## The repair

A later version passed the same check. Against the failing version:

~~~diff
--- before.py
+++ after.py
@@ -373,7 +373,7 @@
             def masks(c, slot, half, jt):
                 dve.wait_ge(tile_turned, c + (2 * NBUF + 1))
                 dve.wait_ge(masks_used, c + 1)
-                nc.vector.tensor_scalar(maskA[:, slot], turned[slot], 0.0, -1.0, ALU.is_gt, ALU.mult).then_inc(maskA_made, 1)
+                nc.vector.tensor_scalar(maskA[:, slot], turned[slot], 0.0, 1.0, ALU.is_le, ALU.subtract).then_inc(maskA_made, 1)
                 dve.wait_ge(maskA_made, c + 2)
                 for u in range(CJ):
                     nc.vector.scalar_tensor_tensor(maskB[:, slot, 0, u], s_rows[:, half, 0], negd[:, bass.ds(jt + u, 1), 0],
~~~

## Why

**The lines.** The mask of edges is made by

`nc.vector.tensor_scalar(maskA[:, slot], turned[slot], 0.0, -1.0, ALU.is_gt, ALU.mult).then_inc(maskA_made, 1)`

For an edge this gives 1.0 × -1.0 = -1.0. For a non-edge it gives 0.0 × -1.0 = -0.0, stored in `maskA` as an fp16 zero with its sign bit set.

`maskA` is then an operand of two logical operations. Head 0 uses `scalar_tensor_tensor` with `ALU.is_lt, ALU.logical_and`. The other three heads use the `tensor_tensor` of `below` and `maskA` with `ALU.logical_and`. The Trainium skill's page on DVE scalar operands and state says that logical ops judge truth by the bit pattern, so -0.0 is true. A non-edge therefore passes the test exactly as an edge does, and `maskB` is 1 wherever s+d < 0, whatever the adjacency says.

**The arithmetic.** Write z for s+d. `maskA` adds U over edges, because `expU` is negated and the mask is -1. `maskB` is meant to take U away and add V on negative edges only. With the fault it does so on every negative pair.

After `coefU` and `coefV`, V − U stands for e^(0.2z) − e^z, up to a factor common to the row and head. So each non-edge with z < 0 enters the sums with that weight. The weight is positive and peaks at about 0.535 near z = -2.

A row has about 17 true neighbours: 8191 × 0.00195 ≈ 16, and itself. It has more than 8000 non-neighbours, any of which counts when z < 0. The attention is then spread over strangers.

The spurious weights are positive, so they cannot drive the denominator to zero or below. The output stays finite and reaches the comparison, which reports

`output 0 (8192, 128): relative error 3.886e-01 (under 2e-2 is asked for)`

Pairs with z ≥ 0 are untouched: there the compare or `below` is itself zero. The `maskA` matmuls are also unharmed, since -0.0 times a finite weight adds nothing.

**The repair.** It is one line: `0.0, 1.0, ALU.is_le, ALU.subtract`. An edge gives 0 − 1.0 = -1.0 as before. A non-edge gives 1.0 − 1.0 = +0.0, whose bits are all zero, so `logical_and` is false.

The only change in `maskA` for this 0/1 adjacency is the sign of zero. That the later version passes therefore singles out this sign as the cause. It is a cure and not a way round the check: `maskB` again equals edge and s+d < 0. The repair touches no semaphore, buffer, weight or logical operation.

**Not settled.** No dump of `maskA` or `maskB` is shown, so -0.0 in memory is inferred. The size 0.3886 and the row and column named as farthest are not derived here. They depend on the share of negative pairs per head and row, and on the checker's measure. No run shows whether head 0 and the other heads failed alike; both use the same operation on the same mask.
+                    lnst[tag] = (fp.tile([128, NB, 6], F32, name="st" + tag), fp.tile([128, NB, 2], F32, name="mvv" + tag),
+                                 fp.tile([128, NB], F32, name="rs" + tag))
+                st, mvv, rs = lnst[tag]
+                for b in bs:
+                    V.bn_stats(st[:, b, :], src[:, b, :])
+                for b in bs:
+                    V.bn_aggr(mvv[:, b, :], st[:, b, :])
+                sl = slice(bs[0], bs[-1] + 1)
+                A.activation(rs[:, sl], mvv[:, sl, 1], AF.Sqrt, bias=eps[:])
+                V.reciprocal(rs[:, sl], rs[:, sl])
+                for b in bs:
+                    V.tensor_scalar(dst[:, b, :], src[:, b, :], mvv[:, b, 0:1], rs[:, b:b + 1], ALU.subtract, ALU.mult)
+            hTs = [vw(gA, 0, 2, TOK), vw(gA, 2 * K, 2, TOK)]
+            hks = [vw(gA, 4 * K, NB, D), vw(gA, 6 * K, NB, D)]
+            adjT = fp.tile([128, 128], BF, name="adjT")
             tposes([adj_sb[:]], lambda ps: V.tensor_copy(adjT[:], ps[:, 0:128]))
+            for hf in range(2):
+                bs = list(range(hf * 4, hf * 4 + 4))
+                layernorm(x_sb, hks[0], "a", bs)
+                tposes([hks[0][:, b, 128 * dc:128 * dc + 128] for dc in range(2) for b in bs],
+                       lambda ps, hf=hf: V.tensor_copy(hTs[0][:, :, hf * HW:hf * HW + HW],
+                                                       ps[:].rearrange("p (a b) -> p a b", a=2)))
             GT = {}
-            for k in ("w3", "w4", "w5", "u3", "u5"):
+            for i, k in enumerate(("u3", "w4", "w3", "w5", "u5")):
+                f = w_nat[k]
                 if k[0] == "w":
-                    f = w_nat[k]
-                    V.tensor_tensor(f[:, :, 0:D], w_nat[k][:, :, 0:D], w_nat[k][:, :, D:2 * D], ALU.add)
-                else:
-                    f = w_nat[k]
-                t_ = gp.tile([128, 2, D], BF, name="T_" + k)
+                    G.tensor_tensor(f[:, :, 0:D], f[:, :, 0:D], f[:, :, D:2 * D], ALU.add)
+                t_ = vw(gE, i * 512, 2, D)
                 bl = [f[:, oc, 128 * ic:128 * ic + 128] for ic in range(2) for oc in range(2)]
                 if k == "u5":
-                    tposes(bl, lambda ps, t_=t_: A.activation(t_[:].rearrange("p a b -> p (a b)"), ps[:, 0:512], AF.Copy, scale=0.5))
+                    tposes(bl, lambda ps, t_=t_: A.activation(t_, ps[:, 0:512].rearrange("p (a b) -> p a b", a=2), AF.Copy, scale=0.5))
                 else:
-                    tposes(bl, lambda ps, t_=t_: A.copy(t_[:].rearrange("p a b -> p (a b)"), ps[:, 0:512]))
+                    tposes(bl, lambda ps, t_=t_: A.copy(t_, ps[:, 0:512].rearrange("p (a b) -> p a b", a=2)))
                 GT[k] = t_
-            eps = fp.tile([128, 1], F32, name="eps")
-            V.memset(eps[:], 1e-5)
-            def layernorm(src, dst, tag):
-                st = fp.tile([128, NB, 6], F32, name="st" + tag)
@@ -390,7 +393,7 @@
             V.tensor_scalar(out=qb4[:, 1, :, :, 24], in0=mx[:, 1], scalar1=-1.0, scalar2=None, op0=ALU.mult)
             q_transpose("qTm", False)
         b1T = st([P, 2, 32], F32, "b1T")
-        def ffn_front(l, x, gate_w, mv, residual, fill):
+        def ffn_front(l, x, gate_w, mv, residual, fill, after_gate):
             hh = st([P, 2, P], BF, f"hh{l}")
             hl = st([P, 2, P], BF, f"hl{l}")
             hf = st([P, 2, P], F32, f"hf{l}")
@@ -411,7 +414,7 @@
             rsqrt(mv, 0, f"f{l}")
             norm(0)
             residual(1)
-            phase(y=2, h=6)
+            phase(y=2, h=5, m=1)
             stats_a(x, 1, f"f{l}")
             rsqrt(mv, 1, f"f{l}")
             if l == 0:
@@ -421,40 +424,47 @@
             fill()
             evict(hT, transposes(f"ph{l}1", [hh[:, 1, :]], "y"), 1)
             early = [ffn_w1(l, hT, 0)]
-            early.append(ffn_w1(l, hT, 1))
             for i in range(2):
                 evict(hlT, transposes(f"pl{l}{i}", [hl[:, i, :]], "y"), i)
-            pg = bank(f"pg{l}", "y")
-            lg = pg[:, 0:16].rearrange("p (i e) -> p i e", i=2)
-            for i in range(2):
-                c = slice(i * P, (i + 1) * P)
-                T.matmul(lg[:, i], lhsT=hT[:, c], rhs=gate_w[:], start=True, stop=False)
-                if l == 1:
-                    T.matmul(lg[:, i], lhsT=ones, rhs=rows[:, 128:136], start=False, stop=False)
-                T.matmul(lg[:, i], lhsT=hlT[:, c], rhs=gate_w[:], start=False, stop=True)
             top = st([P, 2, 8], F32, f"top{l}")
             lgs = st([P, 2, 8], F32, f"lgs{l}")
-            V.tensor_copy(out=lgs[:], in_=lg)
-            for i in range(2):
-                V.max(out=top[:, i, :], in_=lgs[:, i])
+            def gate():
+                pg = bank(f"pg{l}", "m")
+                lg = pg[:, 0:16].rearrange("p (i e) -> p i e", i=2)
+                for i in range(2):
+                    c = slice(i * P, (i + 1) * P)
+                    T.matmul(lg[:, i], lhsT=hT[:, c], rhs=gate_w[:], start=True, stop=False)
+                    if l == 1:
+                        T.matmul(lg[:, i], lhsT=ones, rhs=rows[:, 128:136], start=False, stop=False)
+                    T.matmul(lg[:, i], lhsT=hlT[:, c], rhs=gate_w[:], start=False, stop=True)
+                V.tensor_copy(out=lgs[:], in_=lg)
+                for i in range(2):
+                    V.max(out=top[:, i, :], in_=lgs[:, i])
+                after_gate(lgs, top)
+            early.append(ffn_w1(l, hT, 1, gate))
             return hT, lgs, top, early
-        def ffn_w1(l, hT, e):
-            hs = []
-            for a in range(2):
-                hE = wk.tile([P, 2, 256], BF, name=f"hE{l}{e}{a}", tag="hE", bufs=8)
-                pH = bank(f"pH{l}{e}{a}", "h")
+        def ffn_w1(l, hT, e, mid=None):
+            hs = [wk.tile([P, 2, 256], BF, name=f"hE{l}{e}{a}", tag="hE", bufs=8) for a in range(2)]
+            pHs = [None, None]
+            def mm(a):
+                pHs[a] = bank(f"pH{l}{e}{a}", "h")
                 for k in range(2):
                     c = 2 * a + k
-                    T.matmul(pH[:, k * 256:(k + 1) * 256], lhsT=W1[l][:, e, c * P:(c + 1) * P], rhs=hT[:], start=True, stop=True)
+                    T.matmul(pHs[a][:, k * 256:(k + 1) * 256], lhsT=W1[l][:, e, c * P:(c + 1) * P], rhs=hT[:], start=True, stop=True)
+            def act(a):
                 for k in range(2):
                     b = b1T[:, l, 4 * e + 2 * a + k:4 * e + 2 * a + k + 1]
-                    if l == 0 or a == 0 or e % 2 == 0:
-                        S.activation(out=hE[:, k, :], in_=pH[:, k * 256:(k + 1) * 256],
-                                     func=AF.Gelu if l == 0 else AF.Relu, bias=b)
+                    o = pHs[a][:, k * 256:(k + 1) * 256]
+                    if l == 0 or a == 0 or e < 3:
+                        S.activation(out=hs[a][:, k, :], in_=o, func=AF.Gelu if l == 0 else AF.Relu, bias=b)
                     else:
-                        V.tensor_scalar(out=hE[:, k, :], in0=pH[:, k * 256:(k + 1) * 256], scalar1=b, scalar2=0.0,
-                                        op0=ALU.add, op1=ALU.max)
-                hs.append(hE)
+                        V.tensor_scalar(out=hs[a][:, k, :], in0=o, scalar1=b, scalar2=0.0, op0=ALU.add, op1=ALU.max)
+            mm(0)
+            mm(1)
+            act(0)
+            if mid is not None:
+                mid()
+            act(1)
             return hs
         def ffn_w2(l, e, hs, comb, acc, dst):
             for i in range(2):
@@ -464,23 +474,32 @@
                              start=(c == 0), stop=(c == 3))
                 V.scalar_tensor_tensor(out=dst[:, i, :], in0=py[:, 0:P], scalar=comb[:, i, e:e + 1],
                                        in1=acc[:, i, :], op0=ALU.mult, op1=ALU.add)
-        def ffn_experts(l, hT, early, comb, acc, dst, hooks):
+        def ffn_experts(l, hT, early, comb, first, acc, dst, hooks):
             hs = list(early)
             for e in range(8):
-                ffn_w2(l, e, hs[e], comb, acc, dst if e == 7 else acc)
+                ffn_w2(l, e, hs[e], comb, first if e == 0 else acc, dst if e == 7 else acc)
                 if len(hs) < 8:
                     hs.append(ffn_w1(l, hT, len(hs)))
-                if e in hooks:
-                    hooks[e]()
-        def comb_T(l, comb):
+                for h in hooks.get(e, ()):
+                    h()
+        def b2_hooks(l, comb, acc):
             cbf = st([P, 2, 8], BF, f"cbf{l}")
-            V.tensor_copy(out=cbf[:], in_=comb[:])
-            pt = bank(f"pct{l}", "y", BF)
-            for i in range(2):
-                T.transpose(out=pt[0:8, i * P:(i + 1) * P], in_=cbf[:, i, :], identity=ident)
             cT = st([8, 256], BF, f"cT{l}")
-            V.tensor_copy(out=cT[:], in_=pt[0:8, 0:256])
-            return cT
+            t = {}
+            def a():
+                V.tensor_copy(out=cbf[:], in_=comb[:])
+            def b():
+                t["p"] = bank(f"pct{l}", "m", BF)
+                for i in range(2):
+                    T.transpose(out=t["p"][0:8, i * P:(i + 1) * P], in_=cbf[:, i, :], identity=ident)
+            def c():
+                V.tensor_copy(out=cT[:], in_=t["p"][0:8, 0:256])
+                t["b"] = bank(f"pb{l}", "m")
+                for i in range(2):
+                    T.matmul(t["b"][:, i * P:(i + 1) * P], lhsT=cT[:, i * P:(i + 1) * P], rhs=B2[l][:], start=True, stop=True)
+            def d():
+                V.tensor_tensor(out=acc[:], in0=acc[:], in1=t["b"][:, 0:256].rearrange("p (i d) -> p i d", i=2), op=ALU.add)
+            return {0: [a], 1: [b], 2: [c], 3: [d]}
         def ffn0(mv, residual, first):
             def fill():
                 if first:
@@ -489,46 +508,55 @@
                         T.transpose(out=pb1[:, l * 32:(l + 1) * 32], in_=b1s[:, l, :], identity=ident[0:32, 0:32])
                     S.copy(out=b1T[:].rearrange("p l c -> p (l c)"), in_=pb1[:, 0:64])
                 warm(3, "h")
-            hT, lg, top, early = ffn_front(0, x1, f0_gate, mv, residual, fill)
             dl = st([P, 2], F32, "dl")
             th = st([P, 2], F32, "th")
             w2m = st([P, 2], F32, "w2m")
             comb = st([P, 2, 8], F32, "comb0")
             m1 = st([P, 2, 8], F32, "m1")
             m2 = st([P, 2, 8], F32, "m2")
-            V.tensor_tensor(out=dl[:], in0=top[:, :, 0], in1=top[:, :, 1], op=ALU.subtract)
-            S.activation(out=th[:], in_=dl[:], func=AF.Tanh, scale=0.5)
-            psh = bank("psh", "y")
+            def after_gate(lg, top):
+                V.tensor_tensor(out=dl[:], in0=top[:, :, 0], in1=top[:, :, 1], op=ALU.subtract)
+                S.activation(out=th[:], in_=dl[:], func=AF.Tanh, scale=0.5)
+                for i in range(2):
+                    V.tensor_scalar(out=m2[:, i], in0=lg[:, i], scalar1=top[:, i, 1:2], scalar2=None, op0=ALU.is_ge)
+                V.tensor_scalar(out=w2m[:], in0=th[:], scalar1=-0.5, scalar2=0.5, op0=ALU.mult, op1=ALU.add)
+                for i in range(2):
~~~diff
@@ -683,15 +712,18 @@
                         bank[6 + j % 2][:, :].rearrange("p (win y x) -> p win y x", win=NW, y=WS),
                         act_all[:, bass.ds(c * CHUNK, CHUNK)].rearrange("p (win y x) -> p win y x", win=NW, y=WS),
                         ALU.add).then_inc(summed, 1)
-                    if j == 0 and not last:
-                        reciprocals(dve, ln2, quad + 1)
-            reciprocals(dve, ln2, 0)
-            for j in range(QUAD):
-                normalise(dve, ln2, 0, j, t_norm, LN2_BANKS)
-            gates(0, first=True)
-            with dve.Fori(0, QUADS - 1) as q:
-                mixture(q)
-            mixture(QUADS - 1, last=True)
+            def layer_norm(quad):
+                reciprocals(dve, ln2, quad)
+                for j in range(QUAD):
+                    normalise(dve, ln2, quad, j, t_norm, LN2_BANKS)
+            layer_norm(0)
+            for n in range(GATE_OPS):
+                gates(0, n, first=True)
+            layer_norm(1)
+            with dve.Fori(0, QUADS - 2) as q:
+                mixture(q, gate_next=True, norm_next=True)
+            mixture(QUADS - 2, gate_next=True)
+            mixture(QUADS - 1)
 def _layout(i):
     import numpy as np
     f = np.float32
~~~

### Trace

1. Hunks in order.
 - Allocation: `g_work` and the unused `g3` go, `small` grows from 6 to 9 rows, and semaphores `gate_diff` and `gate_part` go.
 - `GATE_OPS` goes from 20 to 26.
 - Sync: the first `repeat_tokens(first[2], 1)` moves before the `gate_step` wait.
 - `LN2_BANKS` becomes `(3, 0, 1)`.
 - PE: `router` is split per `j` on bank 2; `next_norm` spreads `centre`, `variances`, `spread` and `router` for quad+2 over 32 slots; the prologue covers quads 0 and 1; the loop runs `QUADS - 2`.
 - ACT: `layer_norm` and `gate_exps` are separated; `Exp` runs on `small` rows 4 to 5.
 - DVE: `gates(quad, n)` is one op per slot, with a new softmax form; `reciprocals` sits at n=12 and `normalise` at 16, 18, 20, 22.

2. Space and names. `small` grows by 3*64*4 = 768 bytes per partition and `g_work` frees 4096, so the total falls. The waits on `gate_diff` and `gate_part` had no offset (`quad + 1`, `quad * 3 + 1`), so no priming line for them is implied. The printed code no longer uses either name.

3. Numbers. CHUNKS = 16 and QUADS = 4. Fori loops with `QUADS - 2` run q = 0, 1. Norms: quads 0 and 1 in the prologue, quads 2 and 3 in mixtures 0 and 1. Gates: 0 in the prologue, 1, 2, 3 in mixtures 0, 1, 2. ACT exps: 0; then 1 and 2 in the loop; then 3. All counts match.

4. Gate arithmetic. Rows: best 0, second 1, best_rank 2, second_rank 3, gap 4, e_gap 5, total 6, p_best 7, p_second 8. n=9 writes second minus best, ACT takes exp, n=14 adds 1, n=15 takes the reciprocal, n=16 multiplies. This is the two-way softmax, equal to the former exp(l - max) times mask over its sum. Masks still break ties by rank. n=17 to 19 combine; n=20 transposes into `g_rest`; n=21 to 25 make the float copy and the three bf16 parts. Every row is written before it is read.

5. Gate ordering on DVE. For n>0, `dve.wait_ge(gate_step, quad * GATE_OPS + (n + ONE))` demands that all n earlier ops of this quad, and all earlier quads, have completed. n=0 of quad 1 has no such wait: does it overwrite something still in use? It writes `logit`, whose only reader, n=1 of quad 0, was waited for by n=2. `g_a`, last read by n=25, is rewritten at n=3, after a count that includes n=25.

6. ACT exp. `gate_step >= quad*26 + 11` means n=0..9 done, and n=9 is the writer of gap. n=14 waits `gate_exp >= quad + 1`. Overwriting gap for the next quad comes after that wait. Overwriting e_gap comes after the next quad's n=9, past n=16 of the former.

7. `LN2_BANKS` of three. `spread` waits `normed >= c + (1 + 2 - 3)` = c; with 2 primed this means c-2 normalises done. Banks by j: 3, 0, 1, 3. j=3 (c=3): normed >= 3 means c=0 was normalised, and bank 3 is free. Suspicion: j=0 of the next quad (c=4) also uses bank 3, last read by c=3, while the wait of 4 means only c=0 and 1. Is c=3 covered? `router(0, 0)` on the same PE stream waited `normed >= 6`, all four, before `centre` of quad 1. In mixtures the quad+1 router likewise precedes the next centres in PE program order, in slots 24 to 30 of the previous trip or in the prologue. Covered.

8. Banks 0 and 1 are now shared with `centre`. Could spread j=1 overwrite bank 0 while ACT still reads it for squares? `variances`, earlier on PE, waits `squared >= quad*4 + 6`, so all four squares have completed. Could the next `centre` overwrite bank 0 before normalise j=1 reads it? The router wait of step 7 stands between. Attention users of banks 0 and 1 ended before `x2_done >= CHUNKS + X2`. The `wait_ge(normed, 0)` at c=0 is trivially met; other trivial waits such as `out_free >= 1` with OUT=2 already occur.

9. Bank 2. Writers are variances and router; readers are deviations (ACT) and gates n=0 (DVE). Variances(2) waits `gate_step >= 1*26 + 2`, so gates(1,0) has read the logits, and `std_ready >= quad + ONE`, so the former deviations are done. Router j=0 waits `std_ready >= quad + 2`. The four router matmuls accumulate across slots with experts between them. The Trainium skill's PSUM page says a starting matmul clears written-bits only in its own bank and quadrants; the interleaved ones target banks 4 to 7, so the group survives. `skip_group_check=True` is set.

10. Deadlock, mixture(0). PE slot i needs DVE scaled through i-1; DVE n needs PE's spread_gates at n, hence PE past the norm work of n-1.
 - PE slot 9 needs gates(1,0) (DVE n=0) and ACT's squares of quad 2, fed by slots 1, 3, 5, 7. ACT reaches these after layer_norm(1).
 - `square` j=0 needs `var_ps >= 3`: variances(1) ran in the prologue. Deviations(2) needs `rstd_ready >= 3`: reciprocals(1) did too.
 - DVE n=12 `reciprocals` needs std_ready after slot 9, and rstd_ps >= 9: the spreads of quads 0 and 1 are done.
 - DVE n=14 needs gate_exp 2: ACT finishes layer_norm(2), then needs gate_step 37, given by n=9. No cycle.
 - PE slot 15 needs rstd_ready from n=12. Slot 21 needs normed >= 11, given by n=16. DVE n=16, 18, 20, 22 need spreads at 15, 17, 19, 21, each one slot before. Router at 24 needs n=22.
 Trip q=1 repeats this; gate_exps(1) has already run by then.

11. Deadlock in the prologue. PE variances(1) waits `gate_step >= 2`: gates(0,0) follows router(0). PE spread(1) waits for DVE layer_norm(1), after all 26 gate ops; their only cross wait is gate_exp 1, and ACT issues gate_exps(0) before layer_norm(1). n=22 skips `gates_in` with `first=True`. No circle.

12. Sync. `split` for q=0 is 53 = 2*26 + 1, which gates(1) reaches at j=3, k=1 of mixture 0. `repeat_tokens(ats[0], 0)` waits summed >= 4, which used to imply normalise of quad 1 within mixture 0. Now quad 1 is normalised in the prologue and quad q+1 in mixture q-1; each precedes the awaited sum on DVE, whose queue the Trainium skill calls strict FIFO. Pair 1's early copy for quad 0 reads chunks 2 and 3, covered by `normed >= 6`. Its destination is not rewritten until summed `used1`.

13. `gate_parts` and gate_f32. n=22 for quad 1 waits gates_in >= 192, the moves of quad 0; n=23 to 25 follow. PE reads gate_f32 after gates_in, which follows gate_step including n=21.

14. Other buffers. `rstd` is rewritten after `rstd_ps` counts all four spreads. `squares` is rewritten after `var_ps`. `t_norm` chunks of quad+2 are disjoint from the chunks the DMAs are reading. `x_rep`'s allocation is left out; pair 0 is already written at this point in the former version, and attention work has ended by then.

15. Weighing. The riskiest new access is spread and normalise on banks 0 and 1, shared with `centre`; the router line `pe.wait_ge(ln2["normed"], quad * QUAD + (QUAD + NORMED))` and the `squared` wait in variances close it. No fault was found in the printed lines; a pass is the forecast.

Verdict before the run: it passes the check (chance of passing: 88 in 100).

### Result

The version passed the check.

────────────────────────────────────────

Aim of the exercise =
Using the material above, transcribe exactly the lines from the line with "reciprocals(1) did too." to the line with "11. Deadlock in"; both count, and nothing else goes in.

Your response =
 - `square` j=0 needs `var_ps >= 3`: variances(1) ran in the prologue. Deviations(2) needs `rstd_ready >= 3`: reciprocals(1) did too.
 - DVE n=12 `reciprocals` needs std_ready after slot 9, and rstd_ps >= 9: the spreads of quads 0 and 1 are done.
 - DVE n=14 needs gate_exp 2: ACT finishes layer_norm(2), then needs gate_step 37, given by n=9. No cycle.
 - PE slot 15 needs rstd_ready from n=12. Slot 21 needs normed >= 11, given by n=16. DVE n=16, 18, 20, 22 need spreads at 15, 17, 19, 21, each one slot before. Router at 24 needs n=22.
 Trip q=1 repeats this; gate_exps(1) has already run by then.

11. Deadlock in the prologue. PE variances(1) waits `gate_step >= 2`: gates(0,0) follows router(0). PE spread(1) waits for DVE layer_norm(1), after all 26 gate ops; their only cross wait is gate_exp 1, and ACT issues gate_exps(0) before layer_norm(1). n=22 skips `gates_in` with `first=True`. No circle.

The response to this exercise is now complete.